Ah, sadly, NASCAR is now basically SLOTCAR racing.

That's not a slight on the drivers, but that's the best way to describe it. Boring as hell, there's only so much identical cars doing identical, boring laps I can take, with the monotony broken up only by the occasional wreck...

It's all about the advertising...

alath said...

My favorite auto racing story is the 1935 German Grand Prix.

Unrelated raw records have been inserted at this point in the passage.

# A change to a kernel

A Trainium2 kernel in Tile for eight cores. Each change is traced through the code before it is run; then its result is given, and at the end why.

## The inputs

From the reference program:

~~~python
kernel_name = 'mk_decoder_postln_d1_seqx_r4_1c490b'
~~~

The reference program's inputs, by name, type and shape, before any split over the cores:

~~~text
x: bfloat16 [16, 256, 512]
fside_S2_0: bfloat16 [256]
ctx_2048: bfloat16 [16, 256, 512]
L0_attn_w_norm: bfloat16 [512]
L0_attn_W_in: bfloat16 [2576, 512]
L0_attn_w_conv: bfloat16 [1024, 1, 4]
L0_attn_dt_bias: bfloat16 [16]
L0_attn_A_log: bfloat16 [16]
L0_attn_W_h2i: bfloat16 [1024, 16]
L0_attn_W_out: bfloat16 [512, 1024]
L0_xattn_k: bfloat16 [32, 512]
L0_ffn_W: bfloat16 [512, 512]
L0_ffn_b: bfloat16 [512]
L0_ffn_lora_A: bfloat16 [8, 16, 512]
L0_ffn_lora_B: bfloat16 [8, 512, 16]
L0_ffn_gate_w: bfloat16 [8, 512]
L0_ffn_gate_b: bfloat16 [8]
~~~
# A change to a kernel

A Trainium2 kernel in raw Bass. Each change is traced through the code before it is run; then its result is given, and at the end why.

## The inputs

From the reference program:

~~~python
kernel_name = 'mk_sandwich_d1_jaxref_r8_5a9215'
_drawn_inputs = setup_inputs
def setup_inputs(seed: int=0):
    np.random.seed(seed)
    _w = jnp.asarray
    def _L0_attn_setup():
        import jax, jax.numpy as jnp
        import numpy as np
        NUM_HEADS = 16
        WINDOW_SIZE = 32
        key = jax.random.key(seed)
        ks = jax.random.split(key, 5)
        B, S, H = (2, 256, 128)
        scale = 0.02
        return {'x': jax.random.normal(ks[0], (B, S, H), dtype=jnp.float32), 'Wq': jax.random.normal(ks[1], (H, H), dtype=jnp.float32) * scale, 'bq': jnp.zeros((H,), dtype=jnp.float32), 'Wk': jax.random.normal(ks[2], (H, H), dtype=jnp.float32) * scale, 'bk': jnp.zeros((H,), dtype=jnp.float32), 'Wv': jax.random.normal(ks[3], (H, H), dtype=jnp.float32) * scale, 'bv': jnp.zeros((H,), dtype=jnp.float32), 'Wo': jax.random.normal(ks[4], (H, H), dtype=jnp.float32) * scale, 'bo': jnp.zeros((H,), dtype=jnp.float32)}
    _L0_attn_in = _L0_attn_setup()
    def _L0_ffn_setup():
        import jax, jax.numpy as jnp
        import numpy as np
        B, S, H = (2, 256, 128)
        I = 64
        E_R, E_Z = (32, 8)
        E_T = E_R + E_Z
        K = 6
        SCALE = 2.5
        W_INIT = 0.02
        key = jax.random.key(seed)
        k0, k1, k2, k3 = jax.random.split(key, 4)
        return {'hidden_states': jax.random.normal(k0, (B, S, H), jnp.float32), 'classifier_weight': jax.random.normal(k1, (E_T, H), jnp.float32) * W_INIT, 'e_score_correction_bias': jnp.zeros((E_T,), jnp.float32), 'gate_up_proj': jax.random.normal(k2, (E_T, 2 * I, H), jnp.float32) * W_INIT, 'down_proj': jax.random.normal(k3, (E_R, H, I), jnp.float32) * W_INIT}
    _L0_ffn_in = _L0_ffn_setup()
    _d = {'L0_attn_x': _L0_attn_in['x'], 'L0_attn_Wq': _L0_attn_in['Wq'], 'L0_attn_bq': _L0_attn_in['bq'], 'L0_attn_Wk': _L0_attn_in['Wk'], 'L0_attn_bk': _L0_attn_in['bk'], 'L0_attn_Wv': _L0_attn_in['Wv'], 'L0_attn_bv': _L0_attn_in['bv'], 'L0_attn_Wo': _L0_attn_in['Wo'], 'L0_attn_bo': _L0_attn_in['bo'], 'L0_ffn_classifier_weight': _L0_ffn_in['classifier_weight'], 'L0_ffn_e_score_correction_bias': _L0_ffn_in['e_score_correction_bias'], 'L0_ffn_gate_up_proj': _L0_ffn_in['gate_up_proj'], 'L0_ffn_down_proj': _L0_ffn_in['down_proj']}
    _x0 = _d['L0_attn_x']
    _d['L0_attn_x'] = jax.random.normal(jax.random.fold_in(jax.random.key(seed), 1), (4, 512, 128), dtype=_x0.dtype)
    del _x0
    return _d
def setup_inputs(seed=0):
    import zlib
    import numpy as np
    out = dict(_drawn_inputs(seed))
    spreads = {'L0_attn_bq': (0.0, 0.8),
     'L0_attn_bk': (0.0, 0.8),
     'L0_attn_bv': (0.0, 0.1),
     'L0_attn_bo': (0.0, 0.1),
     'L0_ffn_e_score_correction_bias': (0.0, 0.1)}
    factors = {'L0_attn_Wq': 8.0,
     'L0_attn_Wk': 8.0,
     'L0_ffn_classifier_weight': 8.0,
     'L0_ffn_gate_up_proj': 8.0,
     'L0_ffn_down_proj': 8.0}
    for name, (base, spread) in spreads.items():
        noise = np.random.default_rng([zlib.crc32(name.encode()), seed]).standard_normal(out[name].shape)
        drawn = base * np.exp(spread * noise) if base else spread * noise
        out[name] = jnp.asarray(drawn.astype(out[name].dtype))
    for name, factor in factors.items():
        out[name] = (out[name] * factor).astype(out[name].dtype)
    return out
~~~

Nine Nazi-funded state-of-the-art Goliaths versus one Italian Tazio Nuvolari in the David role, driving an obsolete, underpowered Alfa Romeo for Enzo Ferrari. Hitler was there, and eager to see one of the German cars to win. He'd heavily bankrolled Mercedes and Porsche. The German cars were technically superior in every way, and their teams were professionally organized in a way that would be recognizable to a racing team manager today (not so the disorganized French, British, and Italians). The track was the legendary Nurburgring, a 14 mile suicide circuit through forested mountains. Manfred Von Brauchitsch, nephew of the Generalfeldmarschall, held an apparently insurmountable lead going in to the the last few laps. Nuvolari drove brilliantly the entire race, just to keep his hopelessly outclassed car in the hunt, but going into the last few laps he began performing miracles, gaining on Brauchitsch, maintaining the pressure, and forcing Brauchitsch to out drive his tires. Nuvolari nipped him at the wire and stole the German GP from under Hitler's nose.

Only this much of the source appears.